Youth Skills Empowerment Key to Africa's Development

Published on 21st June 2016

If the recent Agribusiness and Innovation Trade Fair made possible by the USAID-supported East Africa Trade and Investment Hub, Syngenta, Inter-Region Economic Network and Toyota Kenya Academy is anything to go by, there is hope for proactive youth from Africa. The Fair featured youth from East Africa and Ethiopia aged between 18-35 years who run SMEs or start-ups that address needs arising from various agricultural value chains in their respective countries such as processing, finance, software and apps development, agro-mechanization, packaging and export services. Despite the fact that about 10 and 12 million young Africans enter the workforce each year, only three million formal jobs are created annually. About 2.9 million people migrate out of Africa every year to look for green pastures.

The key objective of the Agribusiness Innovation and Trade Fair is to offer our young innovators an opportunity to scale up agribusiness activities through training initiatives with a view of stimulating enterprises that are investible, sustainable, competitive and ready to play an active role in the larger East African market.  If this is sustained and replicated all over Africa, this would elicit job creation.
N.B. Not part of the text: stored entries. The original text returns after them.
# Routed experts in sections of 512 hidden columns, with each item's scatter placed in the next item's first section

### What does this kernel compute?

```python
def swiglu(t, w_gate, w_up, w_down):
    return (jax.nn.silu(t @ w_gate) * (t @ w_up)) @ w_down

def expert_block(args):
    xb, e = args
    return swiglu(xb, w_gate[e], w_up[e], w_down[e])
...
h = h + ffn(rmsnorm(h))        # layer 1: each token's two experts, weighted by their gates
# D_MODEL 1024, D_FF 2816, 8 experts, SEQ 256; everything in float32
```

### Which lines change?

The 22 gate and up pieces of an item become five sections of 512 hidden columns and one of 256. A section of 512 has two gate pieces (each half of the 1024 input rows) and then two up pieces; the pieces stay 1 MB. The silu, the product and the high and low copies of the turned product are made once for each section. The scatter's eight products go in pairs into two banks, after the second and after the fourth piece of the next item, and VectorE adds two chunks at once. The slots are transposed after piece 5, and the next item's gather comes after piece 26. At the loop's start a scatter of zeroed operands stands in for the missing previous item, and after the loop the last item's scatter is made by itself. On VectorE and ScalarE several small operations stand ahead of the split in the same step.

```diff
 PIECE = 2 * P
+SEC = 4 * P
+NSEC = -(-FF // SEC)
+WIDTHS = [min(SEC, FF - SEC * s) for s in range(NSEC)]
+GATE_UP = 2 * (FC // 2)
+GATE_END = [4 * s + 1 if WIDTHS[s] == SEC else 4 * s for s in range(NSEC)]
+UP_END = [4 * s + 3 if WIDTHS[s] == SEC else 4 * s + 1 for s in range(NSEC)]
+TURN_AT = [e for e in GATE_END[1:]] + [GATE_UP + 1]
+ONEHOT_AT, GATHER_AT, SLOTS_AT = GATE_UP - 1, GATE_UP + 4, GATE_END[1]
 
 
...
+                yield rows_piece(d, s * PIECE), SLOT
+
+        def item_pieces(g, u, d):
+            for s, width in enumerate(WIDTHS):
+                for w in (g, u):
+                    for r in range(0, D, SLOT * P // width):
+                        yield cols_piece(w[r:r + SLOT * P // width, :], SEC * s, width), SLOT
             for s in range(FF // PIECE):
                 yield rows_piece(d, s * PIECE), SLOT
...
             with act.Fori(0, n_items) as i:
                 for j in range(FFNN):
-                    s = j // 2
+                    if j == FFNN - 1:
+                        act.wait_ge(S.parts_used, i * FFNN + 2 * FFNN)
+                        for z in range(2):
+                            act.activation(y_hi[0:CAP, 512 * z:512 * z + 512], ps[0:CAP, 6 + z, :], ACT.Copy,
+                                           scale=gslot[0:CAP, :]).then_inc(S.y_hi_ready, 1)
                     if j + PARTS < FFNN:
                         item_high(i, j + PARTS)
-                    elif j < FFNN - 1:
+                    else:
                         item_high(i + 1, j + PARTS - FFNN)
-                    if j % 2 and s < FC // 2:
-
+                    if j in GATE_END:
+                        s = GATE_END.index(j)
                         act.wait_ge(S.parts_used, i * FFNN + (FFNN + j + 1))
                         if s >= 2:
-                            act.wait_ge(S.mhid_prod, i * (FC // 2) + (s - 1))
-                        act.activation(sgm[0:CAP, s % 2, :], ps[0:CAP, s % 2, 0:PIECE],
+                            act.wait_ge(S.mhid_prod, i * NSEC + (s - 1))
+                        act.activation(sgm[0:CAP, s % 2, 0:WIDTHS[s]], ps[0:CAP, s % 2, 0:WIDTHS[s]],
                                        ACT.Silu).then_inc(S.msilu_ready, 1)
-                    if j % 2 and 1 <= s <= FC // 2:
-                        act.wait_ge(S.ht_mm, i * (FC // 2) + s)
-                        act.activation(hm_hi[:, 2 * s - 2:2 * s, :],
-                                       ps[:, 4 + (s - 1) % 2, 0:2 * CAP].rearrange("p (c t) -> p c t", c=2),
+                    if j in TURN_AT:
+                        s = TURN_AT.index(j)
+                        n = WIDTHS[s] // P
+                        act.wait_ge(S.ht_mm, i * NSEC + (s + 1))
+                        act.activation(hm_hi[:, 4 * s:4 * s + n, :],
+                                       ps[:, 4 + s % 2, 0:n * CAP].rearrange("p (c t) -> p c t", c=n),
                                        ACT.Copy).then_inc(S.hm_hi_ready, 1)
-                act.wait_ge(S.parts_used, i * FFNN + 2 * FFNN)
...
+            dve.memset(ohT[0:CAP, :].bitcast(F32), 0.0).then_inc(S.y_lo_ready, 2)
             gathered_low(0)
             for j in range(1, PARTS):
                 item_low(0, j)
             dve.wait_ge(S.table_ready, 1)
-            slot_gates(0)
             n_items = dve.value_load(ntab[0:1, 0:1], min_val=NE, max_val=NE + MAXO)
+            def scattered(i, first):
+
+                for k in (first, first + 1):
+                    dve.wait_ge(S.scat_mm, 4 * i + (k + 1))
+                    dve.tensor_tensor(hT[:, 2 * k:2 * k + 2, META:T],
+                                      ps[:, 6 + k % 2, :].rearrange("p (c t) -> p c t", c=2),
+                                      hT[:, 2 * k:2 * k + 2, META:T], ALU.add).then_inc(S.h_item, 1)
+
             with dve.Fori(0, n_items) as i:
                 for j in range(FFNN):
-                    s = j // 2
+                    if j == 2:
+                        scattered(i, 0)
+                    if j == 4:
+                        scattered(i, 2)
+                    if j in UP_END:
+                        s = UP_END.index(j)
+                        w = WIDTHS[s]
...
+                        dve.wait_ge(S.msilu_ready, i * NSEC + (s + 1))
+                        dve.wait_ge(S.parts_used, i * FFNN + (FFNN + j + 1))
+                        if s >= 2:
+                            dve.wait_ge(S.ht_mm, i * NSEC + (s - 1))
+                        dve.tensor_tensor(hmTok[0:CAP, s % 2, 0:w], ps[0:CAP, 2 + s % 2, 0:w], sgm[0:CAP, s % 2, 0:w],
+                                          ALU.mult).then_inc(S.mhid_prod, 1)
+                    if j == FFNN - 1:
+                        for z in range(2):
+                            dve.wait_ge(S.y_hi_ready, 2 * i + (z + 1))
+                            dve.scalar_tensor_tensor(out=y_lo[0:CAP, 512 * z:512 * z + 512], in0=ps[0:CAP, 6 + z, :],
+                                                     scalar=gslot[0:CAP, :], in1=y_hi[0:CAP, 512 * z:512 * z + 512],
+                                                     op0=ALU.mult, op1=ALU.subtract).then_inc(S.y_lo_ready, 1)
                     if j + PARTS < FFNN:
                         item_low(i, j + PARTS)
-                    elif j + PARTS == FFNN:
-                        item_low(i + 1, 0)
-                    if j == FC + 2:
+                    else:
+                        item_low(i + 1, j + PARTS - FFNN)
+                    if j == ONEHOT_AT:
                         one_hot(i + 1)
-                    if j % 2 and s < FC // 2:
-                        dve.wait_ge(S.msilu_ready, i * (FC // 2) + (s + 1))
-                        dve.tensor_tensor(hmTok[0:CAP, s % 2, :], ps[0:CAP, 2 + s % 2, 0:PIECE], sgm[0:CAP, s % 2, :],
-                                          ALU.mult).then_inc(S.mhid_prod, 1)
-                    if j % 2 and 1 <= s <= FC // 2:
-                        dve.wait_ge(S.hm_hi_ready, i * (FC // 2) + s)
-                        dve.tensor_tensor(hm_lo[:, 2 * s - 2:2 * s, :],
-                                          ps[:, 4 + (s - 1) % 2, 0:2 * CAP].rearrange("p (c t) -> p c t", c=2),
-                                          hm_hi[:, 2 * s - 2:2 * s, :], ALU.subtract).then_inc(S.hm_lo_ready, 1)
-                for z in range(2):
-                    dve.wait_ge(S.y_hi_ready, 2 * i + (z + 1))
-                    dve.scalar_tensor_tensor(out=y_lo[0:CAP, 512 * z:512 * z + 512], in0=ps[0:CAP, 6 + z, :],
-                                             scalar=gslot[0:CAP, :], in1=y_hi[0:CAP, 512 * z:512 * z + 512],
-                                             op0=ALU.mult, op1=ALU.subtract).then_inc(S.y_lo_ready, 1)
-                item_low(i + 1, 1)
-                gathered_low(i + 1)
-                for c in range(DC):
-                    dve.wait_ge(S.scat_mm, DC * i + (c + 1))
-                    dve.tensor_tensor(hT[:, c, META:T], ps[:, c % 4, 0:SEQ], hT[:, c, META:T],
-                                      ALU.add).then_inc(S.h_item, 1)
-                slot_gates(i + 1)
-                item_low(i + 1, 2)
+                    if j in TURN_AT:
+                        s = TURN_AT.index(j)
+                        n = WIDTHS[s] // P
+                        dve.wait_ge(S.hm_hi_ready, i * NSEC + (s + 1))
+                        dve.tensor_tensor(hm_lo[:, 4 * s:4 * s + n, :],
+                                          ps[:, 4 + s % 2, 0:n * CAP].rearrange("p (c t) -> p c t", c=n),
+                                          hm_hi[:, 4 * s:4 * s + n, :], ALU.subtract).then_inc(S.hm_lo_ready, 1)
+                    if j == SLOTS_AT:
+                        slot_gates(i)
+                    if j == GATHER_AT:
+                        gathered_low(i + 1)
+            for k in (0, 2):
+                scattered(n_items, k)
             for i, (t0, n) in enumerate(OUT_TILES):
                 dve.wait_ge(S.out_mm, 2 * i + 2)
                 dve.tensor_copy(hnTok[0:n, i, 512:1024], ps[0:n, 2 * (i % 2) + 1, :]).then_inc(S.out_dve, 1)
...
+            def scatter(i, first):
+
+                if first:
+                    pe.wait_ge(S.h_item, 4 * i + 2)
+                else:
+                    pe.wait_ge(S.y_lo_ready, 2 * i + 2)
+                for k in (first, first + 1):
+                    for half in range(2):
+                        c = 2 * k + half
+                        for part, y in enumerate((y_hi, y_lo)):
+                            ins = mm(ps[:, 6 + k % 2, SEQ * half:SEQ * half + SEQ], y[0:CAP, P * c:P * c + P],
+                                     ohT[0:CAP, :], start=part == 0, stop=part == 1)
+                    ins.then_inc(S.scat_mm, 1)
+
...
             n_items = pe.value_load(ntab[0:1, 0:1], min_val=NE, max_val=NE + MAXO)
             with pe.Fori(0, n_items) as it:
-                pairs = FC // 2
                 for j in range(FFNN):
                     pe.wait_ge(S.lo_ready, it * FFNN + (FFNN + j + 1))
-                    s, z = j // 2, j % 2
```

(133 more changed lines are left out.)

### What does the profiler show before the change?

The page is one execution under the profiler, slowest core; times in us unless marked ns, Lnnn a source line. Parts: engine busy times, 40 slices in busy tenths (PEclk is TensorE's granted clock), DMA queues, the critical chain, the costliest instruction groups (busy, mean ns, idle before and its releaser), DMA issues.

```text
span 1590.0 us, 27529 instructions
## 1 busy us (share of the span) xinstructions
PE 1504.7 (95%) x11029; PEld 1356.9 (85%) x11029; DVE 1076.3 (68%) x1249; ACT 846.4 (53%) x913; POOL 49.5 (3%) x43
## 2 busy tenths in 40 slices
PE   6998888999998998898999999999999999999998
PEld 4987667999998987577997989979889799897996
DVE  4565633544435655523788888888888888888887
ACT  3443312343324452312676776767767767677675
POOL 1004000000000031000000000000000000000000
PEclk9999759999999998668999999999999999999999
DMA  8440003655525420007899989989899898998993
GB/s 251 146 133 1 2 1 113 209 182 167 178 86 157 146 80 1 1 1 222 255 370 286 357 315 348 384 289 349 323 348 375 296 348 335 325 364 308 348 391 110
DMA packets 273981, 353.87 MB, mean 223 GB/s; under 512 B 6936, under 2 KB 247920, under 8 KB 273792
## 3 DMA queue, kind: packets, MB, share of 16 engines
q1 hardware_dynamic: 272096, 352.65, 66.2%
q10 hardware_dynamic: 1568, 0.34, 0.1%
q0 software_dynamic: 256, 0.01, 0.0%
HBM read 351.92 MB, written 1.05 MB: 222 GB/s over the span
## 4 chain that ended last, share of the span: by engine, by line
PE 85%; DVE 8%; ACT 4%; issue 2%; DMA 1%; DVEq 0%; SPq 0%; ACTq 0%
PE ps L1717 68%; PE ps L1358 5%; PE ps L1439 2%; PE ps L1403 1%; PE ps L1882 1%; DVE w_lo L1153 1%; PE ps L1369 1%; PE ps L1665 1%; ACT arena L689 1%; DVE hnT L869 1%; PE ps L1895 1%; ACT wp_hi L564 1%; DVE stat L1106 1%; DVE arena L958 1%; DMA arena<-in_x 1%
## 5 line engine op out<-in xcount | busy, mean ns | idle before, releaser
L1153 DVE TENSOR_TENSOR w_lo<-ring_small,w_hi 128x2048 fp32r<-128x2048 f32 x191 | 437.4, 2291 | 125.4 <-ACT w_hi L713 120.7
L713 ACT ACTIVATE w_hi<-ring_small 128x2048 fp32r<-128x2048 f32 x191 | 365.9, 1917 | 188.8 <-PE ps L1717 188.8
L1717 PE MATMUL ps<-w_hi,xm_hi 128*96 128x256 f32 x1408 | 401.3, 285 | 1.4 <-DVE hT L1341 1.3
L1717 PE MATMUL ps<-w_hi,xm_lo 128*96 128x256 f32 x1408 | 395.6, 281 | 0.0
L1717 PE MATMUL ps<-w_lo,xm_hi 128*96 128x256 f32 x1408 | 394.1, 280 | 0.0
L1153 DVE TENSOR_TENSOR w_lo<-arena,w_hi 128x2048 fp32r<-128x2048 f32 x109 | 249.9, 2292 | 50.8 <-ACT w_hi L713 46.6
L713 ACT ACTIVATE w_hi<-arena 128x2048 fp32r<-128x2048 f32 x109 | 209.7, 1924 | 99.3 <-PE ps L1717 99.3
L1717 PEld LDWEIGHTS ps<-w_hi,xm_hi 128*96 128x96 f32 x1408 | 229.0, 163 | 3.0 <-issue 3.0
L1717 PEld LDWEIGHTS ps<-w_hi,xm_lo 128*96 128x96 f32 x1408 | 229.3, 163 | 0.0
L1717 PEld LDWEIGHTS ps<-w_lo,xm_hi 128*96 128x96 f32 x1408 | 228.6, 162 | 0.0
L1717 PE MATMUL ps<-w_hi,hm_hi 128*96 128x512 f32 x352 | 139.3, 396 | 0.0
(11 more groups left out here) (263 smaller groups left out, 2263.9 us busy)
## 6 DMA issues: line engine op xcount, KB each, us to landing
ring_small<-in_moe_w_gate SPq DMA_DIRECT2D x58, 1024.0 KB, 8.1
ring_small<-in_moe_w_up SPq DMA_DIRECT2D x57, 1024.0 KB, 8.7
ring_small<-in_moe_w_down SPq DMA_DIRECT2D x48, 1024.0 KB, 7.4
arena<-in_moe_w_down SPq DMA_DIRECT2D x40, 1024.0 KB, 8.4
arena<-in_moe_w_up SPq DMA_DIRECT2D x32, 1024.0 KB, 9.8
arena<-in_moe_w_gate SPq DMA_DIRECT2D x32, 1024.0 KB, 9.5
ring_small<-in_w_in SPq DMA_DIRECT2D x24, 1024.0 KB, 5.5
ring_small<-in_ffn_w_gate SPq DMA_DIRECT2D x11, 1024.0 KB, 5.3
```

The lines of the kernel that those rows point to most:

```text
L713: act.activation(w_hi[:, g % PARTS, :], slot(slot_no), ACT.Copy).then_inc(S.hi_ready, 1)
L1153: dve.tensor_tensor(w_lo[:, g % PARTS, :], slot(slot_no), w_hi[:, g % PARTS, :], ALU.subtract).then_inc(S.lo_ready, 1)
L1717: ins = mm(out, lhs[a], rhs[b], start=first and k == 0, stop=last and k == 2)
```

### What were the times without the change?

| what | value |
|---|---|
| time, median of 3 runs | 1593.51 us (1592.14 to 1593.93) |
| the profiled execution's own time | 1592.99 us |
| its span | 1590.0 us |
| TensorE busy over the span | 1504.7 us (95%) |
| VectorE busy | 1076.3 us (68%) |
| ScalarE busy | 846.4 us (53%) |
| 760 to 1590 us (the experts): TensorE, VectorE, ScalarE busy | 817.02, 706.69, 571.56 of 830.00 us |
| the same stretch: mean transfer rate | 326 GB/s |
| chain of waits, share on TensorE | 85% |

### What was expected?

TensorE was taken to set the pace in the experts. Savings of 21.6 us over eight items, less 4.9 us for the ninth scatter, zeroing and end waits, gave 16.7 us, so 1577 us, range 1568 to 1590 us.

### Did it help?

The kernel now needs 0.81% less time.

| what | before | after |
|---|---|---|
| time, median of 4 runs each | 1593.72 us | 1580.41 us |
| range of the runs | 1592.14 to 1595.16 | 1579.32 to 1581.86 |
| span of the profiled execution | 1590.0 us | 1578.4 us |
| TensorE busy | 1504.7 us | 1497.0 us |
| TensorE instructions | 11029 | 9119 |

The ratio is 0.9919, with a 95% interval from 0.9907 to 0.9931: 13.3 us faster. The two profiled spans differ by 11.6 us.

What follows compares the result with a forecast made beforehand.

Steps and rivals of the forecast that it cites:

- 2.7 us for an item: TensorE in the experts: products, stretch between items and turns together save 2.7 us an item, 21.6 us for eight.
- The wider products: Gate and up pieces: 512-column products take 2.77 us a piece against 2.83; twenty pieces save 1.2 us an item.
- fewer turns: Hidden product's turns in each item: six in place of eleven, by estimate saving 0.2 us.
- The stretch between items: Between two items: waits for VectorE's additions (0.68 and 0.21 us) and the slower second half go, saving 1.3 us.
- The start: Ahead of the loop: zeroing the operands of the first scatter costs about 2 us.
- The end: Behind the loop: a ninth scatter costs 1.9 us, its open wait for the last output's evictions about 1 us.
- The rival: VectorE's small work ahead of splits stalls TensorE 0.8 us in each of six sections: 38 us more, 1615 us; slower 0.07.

For Africa, the gains of employment would propel incomes, offer higher standards of living and translate to a 10 per cent to a 20 per cent increase in the continent's GDP. Besides, it would provide better opportunities to thousands of youths who join rebel armies and are manipulated by politicians, as well as save many souls who would otherwise perish in the Mediterranean Sea and the Sahara Desert in search of economic opportunity in Europe.